▶ **REQUIRED ACTION**: Bring together all lines from the listing below that contain the string "attend".

▶ **RECORDS**:

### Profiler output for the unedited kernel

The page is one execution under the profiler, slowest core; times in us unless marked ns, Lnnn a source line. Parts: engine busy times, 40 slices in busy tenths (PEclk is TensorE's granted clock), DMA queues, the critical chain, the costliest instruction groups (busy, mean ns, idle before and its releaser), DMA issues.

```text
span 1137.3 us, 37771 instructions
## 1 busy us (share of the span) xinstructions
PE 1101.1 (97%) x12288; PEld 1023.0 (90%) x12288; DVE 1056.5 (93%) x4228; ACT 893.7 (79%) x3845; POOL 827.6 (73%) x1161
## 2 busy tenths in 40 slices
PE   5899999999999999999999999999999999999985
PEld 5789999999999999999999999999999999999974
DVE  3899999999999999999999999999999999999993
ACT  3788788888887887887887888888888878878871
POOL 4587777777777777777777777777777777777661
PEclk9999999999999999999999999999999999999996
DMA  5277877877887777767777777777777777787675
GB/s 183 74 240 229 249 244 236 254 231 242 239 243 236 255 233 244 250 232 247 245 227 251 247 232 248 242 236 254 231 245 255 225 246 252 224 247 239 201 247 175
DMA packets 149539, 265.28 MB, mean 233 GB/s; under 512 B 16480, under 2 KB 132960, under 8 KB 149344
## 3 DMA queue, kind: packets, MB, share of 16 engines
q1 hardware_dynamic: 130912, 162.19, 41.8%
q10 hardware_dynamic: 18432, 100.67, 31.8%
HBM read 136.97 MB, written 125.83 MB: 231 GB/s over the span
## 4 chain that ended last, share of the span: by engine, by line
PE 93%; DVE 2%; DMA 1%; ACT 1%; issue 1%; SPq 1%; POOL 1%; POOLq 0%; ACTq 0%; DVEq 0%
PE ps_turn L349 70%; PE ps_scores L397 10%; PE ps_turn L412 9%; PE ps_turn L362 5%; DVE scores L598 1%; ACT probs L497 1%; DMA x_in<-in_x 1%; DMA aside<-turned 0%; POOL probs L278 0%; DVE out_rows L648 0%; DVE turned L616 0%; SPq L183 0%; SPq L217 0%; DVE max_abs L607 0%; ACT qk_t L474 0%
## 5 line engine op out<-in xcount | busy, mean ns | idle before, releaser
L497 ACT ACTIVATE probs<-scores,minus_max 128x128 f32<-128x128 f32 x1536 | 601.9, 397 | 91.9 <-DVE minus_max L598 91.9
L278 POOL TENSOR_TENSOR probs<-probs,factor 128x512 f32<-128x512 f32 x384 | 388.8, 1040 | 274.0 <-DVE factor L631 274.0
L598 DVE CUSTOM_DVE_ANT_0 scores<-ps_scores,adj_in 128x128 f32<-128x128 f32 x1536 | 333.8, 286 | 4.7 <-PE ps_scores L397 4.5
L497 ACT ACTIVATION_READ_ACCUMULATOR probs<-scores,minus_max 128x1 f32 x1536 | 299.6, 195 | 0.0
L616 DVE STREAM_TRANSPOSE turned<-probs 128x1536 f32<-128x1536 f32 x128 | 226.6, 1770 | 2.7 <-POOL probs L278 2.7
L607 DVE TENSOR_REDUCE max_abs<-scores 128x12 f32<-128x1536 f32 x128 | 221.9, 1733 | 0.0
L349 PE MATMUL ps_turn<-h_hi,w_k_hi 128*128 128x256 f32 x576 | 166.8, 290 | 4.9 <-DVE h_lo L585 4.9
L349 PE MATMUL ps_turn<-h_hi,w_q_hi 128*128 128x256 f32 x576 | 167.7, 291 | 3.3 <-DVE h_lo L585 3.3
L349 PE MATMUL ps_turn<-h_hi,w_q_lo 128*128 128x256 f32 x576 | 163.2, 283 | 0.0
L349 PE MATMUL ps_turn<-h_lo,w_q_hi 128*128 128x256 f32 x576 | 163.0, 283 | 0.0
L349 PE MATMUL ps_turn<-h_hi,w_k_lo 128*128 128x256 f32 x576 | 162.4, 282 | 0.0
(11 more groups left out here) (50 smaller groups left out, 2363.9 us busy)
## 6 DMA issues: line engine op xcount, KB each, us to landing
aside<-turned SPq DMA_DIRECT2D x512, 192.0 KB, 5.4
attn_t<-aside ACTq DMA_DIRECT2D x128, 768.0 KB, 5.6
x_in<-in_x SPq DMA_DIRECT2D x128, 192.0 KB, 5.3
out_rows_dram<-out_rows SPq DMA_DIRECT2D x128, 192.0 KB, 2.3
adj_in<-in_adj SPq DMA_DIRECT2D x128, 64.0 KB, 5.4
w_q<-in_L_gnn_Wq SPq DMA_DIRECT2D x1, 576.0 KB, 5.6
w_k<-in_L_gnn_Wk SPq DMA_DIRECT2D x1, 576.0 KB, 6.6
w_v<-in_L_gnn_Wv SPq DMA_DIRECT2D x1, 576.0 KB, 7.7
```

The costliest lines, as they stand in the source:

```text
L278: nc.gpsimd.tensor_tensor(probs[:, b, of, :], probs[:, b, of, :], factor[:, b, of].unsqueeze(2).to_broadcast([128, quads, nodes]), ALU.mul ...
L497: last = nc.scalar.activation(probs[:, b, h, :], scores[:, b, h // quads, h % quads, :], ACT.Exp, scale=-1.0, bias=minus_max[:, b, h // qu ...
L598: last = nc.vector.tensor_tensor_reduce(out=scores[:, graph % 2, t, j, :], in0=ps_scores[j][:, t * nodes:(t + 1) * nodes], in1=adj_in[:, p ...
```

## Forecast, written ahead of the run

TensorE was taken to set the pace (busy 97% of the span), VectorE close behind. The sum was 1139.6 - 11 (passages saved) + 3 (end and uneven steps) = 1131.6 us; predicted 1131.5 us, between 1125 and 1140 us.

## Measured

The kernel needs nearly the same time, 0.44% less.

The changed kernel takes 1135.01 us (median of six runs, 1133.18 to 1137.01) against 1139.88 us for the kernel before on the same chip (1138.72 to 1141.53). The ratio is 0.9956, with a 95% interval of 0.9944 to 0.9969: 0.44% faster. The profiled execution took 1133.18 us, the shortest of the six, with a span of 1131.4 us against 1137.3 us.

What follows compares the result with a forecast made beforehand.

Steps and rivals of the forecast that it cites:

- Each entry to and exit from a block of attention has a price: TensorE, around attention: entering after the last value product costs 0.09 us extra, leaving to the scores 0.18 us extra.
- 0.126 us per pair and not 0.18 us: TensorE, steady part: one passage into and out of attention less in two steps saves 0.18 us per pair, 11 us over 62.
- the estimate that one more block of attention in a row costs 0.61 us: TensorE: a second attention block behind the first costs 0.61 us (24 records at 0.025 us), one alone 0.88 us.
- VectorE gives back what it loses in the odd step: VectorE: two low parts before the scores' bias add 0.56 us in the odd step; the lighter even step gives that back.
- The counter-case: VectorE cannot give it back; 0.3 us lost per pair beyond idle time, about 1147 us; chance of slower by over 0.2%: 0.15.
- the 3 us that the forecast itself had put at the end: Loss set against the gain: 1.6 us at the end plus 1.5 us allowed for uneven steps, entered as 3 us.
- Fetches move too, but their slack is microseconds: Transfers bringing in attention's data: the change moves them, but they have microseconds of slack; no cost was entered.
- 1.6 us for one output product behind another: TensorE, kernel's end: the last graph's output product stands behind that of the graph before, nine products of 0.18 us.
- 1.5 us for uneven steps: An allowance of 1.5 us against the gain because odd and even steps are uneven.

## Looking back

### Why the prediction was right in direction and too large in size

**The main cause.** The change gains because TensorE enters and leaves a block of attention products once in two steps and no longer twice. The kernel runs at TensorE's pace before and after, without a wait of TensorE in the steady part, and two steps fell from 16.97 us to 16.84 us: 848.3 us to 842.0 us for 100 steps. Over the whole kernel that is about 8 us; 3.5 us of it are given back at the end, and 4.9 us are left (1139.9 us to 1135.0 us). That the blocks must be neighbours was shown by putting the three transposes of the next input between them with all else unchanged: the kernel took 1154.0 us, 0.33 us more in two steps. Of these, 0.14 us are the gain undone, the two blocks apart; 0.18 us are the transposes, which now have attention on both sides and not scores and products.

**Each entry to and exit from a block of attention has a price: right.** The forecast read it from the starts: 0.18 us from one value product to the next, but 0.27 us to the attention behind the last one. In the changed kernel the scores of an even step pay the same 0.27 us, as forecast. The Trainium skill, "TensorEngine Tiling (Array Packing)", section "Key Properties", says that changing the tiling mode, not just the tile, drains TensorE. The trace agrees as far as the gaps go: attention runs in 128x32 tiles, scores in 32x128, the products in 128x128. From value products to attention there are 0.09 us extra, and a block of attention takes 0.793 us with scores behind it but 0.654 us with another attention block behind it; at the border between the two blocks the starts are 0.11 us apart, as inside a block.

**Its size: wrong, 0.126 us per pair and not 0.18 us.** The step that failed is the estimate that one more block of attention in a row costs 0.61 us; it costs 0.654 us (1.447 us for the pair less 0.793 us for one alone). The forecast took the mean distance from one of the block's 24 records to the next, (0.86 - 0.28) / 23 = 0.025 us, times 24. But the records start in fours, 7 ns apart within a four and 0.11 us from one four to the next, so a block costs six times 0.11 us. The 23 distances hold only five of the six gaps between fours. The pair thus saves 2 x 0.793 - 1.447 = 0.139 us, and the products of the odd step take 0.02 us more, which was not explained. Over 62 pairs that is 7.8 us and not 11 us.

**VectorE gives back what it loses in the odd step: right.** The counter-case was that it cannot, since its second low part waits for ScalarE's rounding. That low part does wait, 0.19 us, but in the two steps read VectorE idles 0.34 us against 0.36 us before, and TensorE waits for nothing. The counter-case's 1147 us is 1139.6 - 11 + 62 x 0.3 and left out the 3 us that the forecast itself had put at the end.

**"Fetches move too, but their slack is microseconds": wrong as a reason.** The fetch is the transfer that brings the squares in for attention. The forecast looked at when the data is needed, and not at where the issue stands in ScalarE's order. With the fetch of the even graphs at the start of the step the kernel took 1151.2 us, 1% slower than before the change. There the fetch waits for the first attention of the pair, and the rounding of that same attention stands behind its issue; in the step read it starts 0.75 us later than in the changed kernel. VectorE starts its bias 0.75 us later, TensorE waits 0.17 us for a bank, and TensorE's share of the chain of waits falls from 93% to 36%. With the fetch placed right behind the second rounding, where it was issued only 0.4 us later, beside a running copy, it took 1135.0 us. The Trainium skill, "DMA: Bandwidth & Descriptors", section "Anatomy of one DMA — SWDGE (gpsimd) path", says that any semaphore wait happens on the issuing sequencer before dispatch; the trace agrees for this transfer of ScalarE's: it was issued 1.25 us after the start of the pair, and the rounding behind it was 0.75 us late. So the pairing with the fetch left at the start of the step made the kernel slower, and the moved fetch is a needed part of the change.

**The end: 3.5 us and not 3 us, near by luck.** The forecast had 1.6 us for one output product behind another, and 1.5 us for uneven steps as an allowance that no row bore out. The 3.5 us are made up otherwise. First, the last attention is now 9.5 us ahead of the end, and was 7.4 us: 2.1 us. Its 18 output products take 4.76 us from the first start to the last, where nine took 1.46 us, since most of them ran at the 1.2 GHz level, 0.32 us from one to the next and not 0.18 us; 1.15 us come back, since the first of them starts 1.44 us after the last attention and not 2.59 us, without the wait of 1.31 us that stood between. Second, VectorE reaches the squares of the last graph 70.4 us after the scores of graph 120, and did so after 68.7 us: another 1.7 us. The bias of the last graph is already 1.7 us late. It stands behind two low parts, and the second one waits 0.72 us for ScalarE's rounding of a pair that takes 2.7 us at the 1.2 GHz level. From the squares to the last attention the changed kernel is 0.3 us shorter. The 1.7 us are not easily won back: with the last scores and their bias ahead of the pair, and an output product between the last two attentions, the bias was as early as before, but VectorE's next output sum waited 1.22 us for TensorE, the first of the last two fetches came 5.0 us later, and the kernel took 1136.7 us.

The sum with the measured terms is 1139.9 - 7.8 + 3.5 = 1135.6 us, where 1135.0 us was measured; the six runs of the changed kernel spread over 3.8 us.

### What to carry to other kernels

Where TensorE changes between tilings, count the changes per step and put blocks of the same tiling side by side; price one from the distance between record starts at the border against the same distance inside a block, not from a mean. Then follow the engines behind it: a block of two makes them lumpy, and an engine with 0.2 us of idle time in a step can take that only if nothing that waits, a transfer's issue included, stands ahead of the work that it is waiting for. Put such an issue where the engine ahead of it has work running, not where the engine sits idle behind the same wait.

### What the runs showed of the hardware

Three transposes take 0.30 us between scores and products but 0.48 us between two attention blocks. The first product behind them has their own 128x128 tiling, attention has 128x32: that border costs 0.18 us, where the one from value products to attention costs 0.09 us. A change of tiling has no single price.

--

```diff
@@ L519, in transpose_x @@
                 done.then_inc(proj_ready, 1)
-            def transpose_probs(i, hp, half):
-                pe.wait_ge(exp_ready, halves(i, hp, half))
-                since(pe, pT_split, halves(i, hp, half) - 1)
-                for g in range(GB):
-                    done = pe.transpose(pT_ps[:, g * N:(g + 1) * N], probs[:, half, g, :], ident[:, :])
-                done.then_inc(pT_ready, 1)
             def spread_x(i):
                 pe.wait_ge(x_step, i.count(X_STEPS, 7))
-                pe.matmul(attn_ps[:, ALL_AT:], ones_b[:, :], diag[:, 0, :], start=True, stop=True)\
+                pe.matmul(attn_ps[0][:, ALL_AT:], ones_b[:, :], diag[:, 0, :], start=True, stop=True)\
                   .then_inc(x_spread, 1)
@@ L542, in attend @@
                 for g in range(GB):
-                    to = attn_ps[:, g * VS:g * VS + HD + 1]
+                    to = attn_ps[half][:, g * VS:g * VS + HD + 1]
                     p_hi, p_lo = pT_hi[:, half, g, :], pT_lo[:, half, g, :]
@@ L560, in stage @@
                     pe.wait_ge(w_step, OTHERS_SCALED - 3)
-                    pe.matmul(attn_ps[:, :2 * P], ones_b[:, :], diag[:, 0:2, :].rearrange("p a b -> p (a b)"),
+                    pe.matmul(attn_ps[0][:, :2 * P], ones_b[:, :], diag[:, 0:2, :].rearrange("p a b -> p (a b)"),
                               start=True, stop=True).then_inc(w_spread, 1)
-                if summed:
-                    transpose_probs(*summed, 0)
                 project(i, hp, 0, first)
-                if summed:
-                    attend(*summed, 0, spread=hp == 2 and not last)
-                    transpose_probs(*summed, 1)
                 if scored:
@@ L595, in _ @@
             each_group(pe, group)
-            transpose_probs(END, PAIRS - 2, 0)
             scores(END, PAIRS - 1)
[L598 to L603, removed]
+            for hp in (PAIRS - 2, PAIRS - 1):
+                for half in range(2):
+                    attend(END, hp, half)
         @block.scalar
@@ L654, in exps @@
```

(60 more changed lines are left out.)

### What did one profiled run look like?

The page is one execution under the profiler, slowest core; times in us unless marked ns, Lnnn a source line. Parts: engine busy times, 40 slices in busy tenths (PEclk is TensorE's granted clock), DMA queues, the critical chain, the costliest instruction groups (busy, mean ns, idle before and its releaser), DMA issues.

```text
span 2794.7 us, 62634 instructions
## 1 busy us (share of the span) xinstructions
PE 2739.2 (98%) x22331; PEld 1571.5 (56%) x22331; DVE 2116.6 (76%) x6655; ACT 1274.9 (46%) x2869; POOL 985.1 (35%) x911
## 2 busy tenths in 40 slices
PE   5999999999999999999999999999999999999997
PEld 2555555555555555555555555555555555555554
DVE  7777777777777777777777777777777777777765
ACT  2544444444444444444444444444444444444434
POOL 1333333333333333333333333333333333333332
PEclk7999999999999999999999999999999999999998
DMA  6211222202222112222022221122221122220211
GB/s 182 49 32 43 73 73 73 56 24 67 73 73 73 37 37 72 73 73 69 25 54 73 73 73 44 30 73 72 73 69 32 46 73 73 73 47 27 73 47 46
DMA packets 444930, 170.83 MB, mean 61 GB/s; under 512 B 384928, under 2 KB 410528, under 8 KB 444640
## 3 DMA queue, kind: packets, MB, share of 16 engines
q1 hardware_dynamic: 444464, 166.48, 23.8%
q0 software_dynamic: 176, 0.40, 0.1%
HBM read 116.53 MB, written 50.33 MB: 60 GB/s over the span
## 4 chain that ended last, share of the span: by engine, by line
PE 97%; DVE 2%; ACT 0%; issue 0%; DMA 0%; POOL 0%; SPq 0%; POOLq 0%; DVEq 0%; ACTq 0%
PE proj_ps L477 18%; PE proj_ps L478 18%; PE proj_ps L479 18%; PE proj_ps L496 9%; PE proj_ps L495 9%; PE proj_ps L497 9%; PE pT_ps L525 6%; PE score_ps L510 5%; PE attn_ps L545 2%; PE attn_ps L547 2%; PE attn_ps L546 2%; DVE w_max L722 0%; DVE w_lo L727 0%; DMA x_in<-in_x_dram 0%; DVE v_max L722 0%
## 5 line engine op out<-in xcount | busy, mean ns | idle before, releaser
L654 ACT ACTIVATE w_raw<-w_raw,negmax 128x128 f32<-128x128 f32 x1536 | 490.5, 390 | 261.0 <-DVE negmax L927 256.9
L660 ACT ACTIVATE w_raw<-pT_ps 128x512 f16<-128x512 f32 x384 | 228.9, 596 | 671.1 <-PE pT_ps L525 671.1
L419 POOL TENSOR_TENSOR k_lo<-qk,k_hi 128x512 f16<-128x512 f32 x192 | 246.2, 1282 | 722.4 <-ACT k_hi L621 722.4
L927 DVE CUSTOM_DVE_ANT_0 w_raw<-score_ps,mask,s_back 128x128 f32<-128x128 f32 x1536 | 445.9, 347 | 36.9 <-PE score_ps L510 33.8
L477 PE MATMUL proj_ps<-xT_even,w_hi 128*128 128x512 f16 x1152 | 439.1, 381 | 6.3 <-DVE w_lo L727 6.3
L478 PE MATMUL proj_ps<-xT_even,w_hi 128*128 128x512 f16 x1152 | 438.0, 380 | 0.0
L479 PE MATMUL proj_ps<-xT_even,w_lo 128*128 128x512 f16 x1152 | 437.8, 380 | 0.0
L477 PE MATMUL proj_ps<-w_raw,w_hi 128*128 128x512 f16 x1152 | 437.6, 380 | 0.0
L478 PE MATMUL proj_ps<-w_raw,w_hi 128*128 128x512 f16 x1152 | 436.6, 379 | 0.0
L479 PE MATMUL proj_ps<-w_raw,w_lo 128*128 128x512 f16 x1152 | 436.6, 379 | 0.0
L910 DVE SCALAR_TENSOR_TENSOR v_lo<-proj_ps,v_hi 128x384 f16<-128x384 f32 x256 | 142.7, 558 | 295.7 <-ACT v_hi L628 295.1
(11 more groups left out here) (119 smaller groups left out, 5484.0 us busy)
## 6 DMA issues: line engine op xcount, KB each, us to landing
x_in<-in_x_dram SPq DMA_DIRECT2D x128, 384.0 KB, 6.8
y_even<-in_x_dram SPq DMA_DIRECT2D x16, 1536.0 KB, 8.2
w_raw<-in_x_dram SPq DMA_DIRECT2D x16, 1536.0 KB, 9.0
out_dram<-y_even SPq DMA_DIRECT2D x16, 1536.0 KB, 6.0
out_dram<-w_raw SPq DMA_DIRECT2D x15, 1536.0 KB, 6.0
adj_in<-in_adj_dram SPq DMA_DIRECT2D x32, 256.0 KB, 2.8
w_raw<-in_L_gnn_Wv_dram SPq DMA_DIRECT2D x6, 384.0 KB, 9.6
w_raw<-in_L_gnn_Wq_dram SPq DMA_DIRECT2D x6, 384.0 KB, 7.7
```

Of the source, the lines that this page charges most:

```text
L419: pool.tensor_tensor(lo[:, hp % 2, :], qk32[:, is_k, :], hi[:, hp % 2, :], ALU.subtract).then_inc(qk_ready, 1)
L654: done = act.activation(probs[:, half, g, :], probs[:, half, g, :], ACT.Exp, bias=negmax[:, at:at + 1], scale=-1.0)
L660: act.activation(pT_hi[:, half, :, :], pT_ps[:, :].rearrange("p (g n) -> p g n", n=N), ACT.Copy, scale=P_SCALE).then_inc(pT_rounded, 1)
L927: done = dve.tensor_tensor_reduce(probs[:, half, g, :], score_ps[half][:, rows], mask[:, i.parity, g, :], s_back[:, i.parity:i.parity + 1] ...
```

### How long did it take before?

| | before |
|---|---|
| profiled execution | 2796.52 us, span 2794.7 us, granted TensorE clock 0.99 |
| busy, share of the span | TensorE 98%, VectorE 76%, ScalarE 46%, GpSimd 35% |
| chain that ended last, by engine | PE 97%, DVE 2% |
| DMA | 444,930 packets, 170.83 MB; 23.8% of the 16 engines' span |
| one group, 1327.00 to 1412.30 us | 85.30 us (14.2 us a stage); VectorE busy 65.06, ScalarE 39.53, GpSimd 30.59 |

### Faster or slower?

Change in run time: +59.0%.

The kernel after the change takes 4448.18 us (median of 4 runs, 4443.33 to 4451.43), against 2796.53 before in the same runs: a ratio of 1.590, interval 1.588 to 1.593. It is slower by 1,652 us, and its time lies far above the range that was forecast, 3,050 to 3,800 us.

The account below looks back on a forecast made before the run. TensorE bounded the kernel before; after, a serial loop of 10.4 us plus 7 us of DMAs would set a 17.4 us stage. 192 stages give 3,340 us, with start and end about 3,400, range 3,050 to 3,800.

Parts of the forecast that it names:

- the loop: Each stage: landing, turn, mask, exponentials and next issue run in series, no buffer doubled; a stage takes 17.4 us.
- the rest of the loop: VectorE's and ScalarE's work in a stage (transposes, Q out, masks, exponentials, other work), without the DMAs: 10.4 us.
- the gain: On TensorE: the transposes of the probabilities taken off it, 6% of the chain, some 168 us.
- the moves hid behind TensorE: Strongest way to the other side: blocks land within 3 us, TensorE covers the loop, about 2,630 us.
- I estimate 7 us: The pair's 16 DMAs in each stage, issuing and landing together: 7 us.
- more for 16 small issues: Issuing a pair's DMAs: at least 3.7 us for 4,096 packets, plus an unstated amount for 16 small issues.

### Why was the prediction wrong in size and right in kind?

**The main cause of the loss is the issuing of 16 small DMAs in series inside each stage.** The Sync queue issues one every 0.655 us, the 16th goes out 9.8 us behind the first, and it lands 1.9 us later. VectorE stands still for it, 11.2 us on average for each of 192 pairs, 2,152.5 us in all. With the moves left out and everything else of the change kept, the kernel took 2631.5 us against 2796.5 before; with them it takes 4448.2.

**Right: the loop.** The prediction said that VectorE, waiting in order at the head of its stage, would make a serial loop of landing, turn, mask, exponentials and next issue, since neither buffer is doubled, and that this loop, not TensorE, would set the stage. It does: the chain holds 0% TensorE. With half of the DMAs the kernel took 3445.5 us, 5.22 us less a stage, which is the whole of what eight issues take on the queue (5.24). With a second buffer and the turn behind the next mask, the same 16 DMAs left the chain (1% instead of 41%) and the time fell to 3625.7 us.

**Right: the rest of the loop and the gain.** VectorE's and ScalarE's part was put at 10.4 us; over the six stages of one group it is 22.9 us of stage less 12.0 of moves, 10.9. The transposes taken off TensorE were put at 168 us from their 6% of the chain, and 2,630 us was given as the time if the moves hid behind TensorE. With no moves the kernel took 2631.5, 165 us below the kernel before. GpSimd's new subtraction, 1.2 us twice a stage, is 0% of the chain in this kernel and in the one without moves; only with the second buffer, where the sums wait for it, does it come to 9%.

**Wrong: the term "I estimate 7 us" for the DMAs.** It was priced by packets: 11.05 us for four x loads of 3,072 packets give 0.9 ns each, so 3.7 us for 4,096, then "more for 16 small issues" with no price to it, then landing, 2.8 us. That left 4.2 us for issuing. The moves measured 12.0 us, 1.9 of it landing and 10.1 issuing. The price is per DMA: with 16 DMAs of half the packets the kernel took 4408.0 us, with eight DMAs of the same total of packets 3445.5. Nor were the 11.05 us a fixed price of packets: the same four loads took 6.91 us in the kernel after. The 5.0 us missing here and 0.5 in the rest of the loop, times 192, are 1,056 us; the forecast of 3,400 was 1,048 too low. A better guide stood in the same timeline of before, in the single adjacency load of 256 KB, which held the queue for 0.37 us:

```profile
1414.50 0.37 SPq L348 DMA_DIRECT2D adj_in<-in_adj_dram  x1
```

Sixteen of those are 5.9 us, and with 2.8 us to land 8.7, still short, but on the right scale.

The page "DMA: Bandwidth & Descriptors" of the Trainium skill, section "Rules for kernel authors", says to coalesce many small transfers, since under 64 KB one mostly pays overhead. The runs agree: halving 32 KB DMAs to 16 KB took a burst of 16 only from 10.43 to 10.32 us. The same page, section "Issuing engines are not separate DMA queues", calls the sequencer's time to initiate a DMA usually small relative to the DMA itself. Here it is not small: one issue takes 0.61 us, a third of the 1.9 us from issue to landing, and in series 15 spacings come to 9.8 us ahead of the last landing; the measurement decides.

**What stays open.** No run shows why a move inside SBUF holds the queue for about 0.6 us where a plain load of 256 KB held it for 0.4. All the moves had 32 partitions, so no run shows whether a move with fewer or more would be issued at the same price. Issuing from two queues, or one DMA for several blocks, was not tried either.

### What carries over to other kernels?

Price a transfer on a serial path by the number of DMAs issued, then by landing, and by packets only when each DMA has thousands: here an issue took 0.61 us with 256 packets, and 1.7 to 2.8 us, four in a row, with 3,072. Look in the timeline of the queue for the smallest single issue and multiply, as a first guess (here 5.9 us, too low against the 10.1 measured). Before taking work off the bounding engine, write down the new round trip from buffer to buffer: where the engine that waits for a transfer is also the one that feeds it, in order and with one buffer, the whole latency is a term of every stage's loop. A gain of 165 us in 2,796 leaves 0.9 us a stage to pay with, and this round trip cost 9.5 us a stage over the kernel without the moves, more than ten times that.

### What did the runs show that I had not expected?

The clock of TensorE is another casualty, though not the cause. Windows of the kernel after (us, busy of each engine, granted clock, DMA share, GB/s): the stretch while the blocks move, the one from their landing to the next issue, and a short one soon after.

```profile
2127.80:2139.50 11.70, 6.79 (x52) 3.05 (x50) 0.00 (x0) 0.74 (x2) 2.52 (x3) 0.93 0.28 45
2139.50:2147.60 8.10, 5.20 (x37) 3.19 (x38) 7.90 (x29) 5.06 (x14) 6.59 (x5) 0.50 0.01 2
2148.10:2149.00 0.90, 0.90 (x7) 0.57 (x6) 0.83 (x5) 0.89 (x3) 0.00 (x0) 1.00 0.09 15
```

▶ **SOLUTION TO THIS PROBLEM**:
@@ L542, in attend @@
-                    attend(*summed, 0, spread=hp == 2 and not last)
+                    attend(END, hp, half)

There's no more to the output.